** Supplied records follows **

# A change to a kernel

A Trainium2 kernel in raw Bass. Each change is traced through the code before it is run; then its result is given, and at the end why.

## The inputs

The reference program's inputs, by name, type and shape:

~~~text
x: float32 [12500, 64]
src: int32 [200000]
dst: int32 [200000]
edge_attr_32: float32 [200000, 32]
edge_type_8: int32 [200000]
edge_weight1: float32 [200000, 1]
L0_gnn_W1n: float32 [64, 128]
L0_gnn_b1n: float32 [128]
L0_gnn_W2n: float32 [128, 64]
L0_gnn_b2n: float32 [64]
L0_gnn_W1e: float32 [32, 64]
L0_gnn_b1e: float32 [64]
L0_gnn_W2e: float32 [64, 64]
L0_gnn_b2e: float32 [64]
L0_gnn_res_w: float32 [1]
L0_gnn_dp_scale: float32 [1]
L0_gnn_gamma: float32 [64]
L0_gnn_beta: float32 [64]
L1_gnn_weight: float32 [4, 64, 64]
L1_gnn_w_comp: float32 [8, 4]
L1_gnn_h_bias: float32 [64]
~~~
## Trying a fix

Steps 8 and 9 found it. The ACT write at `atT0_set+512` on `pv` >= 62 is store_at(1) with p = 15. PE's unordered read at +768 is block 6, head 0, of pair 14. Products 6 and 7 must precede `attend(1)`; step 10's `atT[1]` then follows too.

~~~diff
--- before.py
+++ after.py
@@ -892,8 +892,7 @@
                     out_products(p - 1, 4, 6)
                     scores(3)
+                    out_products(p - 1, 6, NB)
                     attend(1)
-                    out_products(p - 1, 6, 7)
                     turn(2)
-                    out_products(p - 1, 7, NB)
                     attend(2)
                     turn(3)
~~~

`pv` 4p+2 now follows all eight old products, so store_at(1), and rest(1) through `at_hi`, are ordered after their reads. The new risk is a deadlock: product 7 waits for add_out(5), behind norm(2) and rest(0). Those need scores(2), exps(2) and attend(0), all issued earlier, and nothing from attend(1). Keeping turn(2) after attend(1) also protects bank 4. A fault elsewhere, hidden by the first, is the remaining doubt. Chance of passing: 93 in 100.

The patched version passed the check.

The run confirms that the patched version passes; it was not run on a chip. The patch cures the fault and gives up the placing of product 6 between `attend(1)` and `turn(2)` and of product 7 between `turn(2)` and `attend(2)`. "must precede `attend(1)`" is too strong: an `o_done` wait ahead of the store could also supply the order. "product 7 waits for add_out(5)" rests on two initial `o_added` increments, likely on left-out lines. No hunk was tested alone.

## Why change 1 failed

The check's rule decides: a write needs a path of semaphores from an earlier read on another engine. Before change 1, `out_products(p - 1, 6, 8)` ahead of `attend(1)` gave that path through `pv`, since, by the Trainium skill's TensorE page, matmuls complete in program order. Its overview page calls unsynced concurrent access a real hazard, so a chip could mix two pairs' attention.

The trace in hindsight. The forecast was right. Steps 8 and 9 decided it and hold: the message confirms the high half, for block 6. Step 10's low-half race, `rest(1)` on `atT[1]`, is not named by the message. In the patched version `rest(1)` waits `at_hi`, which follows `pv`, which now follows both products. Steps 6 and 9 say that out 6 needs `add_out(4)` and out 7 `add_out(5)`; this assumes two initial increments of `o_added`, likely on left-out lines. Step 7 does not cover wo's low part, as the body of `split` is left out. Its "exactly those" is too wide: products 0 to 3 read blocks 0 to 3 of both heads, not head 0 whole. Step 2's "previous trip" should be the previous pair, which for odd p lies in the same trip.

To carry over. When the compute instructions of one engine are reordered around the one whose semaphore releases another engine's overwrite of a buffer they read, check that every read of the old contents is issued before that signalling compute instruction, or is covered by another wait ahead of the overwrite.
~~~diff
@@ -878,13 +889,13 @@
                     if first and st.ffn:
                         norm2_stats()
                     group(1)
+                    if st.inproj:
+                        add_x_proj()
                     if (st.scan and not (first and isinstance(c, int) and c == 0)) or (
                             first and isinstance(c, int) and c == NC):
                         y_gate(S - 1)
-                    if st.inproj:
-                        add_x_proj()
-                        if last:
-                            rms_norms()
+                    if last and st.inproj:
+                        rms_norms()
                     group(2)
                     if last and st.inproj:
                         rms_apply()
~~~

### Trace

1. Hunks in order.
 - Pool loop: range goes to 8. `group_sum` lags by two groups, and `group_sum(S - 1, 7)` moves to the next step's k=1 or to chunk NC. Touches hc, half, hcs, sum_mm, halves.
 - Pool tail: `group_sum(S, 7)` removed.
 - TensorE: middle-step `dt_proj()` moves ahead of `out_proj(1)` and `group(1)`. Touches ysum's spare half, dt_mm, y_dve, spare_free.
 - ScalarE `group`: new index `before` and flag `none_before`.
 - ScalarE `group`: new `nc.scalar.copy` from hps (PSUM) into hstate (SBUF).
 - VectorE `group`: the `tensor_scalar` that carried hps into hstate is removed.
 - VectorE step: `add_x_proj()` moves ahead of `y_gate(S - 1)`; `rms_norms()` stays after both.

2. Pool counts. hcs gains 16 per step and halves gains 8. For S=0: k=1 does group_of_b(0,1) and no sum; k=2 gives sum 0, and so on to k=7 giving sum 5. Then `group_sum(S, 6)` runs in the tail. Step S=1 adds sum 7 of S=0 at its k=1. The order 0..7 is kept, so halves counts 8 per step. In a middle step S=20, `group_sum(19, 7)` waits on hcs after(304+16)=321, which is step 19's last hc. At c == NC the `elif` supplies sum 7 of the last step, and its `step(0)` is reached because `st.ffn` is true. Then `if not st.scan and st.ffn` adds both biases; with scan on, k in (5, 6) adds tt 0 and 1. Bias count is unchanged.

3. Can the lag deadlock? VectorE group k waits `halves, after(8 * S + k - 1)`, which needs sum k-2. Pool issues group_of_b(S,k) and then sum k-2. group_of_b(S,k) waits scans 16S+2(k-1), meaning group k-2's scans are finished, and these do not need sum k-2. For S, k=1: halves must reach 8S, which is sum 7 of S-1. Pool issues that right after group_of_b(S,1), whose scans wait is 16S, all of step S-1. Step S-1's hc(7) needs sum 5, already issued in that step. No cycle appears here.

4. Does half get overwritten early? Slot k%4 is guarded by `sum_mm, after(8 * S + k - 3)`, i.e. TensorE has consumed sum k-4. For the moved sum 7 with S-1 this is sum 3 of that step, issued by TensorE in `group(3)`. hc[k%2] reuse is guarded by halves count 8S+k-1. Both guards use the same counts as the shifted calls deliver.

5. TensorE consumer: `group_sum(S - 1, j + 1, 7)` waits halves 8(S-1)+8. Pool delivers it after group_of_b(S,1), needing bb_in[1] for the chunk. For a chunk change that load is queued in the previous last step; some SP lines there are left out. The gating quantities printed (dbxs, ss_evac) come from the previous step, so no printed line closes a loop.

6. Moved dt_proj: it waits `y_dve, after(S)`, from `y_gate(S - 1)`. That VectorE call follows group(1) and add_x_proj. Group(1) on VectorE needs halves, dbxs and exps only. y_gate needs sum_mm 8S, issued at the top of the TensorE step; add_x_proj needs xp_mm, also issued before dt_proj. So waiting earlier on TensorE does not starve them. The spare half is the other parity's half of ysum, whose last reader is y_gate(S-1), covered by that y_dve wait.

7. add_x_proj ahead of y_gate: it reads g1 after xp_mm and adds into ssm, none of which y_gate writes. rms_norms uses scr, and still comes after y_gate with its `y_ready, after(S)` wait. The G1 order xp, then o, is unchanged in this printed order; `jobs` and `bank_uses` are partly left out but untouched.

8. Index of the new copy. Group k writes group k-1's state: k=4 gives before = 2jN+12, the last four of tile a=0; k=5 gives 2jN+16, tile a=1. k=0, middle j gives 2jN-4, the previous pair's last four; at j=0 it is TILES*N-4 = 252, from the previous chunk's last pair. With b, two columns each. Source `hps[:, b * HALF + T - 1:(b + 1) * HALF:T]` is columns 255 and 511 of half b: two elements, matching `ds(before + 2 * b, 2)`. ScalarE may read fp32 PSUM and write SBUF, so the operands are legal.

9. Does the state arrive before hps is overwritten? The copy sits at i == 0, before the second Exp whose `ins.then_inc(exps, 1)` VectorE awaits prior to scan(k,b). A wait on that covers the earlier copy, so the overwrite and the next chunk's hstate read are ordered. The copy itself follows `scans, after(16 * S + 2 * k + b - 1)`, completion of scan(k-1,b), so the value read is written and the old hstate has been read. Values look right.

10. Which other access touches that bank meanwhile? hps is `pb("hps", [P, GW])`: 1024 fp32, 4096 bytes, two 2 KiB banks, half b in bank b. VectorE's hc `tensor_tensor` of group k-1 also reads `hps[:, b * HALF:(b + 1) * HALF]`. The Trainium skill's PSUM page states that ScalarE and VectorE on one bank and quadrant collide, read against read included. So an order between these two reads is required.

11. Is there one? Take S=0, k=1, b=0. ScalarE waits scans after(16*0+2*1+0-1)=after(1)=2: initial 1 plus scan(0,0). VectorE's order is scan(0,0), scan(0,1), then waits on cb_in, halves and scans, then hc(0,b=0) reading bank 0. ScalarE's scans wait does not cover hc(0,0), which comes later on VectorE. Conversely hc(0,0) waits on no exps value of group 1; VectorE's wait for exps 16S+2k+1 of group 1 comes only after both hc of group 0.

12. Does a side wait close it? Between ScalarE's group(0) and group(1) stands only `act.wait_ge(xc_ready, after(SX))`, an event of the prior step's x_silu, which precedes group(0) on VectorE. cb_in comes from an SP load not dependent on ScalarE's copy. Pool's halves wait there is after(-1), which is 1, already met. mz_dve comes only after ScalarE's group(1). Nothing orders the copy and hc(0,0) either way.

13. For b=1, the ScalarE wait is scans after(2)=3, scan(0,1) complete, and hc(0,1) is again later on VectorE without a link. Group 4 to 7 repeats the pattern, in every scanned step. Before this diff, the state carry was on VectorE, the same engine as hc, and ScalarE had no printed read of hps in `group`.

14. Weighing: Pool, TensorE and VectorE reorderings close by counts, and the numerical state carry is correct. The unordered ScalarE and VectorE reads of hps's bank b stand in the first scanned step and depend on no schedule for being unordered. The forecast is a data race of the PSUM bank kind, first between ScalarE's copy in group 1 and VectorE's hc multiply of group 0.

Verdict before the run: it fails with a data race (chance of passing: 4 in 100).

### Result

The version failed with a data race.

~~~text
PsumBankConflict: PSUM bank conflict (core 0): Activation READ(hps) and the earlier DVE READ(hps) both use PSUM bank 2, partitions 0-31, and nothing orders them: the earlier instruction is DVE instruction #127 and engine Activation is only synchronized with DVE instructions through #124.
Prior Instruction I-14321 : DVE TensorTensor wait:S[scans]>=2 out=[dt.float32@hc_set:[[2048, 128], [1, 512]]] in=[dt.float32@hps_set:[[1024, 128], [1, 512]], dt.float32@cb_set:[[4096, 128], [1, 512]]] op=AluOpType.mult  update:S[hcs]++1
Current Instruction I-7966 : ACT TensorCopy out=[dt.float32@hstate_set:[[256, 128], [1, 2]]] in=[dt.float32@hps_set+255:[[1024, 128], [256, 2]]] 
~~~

** End of Supplied records **

Reproduce verbatim the lines above, from the line with "hstate is removed." through the line with "stays after both.".

 - VectorE `group`: the `tensor_scalar` that carried hps into hstate is removed.
 - VectorE step: `add_x_proj()` moves ahead of `y_gate(S - 1)`; `rms_norms()` stays after both.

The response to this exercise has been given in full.